Anche per Salvatore Mancuso, dell'universita' Cattolica di Roma, "si comincia a intravedere la possibilita' di considerare la possibilita' di una terapia prenatale". Una possibilita' ed una speranza, ha osservato, che riguarda soprattutto "le coppie che ricevono dalla diagnosi prenatale una risposta avversa". Per Mancuso "si aprono sicuramente soluzioni terapeutiche", anche per quanto riguarda la possibilita' di utilizzare le cellule staminali come vettori per la terapia genica. I risultati, ha concluso, potrebbero non essere lontanissimi: "si marcia a piccoli passi, ma con realizzazioni concrete che aprono nuove strade".
Ottimista anche il direttore scientifico dell'Istituto San Raffaele di Milano, Claudio Bordignon, secondo il quale "oggi siamo alla soglia di altre applicazioni del trapianto e della terapia genica in utero". Le prime malattie curate con questo approccio, ha aggiunto, sono stati difetti del sistema immunitario ed i bambini, curati e guariti, hanno ormai 4-5 anni. "E' realistico pensare che nei prossimi cinque anni terapia genica e trapianto in utero possano essere utilizzati per curare talassemie, alcune forme di distrofia muscolare e malattie neurodegenerative", come le malattie metaboliche che provocano l'accumulo di materiale tossico nel Sistema nervoso centrale. Un'altra frontiera, ha aggiunto, e' riuscire a curare tessuti che sarebbe difficilissimo, addirittura impossibile, sostituire dopo la nascita, come la pelle.

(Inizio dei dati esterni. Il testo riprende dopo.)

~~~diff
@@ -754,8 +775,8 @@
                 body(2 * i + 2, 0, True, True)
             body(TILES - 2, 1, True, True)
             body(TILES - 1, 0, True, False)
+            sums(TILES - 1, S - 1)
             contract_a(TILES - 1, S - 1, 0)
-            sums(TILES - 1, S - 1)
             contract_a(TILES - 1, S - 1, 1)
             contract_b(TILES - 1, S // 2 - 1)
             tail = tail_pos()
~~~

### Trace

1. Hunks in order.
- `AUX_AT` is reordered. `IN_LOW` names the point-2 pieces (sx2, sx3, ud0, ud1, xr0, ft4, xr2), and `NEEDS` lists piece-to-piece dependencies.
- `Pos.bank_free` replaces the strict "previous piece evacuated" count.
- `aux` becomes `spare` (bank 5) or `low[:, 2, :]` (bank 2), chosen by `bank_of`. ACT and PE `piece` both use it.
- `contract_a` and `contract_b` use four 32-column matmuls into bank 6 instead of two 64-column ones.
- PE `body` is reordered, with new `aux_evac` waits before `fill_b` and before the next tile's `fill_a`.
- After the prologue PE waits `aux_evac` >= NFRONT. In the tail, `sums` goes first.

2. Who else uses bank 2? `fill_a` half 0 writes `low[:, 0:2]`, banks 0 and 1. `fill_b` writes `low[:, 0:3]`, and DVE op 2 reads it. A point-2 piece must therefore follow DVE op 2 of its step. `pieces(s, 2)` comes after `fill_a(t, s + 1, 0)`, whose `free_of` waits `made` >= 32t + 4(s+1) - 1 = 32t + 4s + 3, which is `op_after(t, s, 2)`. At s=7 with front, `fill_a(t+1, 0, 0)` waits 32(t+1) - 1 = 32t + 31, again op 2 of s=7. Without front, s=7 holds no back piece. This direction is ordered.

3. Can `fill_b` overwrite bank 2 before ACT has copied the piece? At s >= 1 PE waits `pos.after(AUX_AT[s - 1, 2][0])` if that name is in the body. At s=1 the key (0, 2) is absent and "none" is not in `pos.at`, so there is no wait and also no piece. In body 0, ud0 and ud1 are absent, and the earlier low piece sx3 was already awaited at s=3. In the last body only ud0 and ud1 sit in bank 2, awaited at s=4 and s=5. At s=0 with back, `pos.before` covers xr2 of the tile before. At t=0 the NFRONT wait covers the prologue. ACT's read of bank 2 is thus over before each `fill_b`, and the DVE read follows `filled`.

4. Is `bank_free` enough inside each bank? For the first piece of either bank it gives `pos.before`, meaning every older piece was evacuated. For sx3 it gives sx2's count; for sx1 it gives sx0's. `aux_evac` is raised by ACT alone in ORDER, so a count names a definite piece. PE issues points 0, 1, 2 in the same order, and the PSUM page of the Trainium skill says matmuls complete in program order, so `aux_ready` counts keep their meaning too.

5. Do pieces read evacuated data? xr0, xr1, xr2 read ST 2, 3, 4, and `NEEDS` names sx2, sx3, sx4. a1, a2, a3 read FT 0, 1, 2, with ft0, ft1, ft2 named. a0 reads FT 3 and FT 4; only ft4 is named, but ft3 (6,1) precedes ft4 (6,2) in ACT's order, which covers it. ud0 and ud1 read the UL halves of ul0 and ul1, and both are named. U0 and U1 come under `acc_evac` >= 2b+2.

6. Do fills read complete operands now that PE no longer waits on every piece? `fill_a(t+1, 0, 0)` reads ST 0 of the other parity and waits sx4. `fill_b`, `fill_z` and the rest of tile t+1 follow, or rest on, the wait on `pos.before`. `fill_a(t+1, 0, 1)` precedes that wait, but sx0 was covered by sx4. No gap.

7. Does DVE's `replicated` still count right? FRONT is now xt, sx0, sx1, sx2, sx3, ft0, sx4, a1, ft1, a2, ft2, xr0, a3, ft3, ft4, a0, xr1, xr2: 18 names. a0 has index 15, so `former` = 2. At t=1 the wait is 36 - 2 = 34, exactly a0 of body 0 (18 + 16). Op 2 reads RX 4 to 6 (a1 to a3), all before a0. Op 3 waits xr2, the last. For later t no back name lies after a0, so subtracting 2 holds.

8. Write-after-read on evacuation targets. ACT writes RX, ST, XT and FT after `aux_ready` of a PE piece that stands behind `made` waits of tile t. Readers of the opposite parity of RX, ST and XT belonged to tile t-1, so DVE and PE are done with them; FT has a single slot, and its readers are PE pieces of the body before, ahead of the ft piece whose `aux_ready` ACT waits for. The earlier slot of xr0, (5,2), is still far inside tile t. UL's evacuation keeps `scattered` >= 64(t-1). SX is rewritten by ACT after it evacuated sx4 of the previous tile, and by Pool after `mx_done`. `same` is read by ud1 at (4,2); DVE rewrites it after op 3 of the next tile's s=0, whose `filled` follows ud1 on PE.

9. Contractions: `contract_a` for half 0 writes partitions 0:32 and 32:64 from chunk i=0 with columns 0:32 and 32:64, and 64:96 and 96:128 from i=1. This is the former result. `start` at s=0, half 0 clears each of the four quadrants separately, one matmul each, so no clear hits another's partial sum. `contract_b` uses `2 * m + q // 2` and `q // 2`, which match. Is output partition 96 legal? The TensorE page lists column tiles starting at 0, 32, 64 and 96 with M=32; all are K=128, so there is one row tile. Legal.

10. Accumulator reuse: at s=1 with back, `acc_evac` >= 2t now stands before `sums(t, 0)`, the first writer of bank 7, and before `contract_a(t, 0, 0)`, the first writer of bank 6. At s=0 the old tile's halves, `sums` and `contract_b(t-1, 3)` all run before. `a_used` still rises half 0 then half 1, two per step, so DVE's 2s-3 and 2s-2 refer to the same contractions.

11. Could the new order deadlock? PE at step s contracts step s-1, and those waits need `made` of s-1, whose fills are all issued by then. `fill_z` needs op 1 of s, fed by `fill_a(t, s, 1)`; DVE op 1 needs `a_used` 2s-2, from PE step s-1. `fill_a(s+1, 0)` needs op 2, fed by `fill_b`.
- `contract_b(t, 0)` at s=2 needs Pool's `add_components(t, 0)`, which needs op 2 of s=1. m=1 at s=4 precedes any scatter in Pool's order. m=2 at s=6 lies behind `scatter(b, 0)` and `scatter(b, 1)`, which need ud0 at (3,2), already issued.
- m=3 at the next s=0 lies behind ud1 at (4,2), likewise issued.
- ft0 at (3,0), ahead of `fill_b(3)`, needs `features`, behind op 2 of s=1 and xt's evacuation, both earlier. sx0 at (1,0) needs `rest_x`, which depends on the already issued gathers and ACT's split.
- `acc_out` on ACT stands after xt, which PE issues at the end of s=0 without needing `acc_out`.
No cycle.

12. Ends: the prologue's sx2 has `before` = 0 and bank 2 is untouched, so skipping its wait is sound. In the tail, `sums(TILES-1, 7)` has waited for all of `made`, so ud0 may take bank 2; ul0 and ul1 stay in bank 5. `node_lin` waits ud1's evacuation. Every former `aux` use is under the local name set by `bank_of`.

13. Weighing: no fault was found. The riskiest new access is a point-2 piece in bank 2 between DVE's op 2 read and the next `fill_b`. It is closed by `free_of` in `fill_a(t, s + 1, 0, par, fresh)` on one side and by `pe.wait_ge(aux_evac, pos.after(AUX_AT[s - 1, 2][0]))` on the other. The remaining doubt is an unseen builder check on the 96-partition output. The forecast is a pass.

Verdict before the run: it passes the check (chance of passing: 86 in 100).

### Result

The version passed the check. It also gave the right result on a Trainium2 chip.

Apprezzamenti sono arrivati anche dal ministro della Salute Girolamo Sirchia, il gruppo di Fulvio Porta "e' molto valido ed esperto, ha gia' effettuato in passato interventi di questo genere: rappresenta una punta avanzata nello scenario italiano". Il trapianto delle staminali in utero, ha aggiunto Sirchia, "fa parte di un loro programma gia' in corso da diversi anni, e assolutamente innovativo".